Following the destruction by the Romans in 70 CE of the Second Jewish Temple in the Jewish capital of Jerusalem, most Jews were exiled, and they became a Diaspora.  

While in the Diaspora, the Jewish community preserved their connection to their ancestral homeland. This included Jewish holidays revolving around the agricultural cycle of the land of Israel and Jerusalem and the other holy cities maintaining their status as pilgrimage sites for Jews around the world.

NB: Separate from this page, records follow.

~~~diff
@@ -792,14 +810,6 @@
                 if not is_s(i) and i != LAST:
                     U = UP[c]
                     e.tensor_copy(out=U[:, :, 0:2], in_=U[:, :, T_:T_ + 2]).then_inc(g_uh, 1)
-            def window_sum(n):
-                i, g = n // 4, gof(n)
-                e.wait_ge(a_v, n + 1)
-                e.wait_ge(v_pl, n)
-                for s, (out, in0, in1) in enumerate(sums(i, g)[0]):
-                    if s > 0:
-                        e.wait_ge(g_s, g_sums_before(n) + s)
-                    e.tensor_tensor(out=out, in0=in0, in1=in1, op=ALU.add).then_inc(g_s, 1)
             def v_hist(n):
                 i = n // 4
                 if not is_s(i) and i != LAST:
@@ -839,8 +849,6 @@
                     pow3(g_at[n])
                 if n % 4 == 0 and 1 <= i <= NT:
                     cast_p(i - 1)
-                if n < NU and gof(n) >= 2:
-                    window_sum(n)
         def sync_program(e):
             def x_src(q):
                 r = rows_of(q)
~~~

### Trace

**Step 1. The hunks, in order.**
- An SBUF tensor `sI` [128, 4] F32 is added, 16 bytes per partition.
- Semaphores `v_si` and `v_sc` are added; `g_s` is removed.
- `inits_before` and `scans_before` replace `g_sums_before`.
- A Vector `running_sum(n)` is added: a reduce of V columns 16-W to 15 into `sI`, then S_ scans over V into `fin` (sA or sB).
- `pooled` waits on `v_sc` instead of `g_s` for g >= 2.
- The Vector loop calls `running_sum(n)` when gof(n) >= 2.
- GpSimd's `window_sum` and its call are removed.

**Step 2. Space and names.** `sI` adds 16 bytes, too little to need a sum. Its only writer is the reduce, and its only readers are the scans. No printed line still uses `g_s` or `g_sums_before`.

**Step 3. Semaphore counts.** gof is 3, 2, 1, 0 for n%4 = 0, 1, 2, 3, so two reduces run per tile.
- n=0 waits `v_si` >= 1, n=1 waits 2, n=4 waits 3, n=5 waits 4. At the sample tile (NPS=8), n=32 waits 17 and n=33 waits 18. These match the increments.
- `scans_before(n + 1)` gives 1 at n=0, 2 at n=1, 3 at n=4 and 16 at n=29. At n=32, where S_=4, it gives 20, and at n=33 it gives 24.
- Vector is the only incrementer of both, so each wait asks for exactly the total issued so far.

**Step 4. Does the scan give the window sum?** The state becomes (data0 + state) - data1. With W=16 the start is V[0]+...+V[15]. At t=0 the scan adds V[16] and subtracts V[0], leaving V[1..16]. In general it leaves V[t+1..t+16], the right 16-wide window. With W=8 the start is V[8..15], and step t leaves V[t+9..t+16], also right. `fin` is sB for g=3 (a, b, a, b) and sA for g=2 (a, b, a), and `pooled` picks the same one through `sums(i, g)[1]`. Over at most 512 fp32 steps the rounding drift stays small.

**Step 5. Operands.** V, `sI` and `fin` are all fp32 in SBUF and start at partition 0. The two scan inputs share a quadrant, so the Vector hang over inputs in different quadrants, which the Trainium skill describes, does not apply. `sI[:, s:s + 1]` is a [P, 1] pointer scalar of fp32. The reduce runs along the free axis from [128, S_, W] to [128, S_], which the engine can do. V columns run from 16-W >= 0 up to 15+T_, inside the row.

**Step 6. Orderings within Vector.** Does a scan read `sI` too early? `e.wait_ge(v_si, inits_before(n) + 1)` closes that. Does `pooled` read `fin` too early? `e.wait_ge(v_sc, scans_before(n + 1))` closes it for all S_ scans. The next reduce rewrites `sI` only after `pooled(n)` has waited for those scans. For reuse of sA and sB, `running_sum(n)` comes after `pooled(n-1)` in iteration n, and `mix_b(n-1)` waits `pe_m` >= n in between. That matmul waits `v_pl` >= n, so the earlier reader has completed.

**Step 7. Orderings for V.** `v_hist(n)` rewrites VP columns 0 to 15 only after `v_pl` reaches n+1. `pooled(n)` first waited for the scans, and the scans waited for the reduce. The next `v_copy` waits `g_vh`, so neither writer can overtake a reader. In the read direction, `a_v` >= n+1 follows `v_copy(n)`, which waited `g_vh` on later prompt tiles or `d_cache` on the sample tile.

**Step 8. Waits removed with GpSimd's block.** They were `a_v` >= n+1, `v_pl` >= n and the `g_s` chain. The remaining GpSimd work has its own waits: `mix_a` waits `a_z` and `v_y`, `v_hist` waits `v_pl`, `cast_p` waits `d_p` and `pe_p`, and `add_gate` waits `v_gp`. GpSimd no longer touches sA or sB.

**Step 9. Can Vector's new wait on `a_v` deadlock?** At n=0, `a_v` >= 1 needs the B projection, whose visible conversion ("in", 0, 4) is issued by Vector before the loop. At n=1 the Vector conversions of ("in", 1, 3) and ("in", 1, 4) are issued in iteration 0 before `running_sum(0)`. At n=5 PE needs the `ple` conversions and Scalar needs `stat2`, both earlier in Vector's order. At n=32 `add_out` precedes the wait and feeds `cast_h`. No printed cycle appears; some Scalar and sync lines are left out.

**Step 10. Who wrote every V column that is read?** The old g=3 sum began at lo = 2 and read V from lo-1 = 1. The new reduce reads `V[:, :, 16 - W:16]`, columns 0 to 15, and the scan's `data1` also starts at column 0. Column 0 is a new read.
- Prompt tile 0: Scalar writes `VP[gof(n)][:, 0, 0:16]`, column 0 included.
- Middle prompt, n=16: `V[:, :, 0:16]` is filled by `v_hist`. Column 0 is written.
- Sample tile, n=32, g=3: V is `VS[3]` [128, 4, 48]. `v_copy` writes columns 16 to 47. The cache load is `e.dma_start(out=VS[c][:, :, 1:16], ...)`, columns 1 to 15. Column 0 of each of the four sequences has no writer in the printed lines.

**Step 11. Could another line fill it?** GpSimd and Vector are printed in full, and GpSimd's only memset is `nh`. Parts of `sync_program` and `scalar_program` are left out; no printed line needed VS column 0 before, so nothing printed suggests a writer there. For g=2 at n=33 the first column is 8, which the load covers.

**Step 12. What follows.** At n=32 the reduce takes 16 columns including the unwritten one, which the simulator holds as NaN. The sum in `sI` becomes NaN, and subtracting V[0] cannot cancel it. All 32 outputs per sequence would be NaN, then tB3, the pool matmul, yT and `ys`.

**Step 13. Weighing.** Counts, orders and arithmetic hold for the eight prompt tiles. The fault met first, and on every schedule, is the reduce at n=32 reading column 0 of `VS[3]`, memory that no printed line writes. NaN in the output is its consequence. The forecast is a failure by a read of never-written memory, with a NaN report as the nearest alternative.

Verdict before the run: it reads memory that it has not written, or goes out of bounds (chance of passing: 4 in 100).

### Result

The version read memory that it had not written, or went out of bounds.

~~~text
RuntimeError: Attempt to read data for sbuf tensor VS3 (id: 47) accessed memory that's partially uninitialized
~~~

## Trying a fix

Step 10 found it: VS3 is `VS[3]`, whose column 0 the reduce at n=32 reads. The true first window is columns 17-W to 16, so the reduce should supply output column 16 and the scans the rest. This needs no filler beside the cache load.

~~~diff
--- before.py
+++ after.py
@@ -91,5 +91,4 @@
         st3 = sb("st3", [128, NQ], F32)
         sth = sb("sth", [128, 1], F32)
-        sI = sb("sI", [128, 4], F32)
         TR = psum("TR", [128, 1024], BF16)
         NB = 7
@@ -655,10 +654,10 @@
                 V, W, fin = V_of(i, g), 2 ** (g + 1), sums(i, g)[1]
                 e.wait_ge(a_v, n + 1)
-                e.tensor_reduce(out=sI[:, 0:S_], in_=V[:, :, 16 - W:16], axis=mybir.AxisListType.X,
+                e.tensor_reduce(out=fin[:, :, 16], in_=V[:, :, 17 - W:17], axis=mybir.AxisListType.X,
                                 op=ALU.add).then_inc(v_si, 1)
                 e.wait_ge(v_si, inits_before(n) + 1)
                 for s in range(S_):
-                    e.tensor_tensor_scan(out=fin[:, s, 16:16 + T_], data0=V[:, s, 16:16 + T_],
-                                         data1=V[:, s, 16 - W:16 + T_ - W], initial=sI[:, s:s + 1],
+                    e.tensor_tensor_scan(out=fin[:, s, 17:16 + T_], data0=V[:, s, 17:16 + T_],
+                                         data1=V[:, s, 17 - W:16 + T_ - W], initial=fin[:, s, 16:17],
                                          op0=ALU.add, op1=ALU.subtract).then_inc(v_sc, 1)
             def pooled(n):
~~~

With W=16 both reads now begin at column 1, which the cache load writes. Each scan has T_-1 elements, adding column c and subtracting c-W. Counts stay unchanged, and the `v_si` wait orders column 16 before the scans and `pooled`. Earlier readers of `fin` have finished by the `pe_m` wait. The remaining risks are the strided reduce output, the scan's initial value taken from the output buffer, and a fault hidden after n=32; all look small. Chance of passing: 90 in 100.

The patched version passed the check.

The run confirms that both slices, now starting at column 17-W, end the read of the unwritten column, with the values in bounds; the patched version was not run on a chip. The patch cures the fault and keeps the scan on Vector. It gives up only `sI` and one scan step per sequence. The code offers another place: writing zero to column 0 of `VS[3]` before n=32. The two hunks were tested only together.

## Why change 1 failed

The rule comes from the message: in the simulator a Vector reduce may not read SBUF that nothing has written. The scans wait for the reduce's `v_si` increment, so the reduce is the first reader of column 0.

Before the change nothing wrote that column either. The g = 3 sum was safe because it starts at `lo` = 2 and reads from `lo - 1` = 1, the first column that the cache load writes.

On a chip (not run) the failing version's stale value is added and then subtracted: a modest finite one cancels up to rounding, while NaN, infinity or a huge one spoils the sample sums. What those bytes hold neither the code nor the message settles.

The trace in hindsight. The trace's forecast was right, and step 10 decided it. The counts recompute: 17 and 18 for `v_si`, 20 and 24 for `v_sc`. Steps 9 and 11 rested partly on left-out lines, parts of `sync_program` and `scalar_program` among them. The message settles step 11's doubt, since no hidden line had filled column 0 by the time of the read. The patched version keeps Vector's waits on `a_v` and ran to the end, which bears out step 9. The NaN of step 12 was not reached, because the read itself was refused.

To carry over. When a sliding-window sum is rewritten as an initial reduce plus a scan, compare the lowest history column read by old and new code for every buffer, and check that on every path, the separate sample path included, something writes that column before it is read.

Moreover, Jewish text and prayers and many Jewish holidays, predating the destruction of the Second Temple, evoke the yearning to return to Zion, with the Passover Seder culminating in the song L’Shanah Habah B’Yerushalayim (Next Year in Jerusalem).   

The Torah, or the Old Testament, reaffirms the link between the Jewish people and the land of Israel on almost every page.  

More recently, archeological discoveries prove that Jewish presence in the land of Israel goes back thousands of years, concrete evidence of the inextricable connection between the Jewish people and the land of Israel.  

More than 150 years ago, Jews began returning to their homeland in larger and larger numbers, becoming the majority in Jerusalem in the 1860s and establishing Tel Aviv in 1909. In the 1917 Balfour Declaration, the UK recognized the indigenous rights of the Jewish people and endorsed the restoration of the Jewish homeland.  

Today, the families of most Israeli Jews come from the Middle East, Africa, and Asia. They are neither “white” nor European.   

The Jews who returned to their homeland from Europe are also not colonizers as they neither represent a foreign power nor identify with the European countries from which they come. They are members of the Jewish people who for centuries have been persecuted in Europe and  ostracized from society.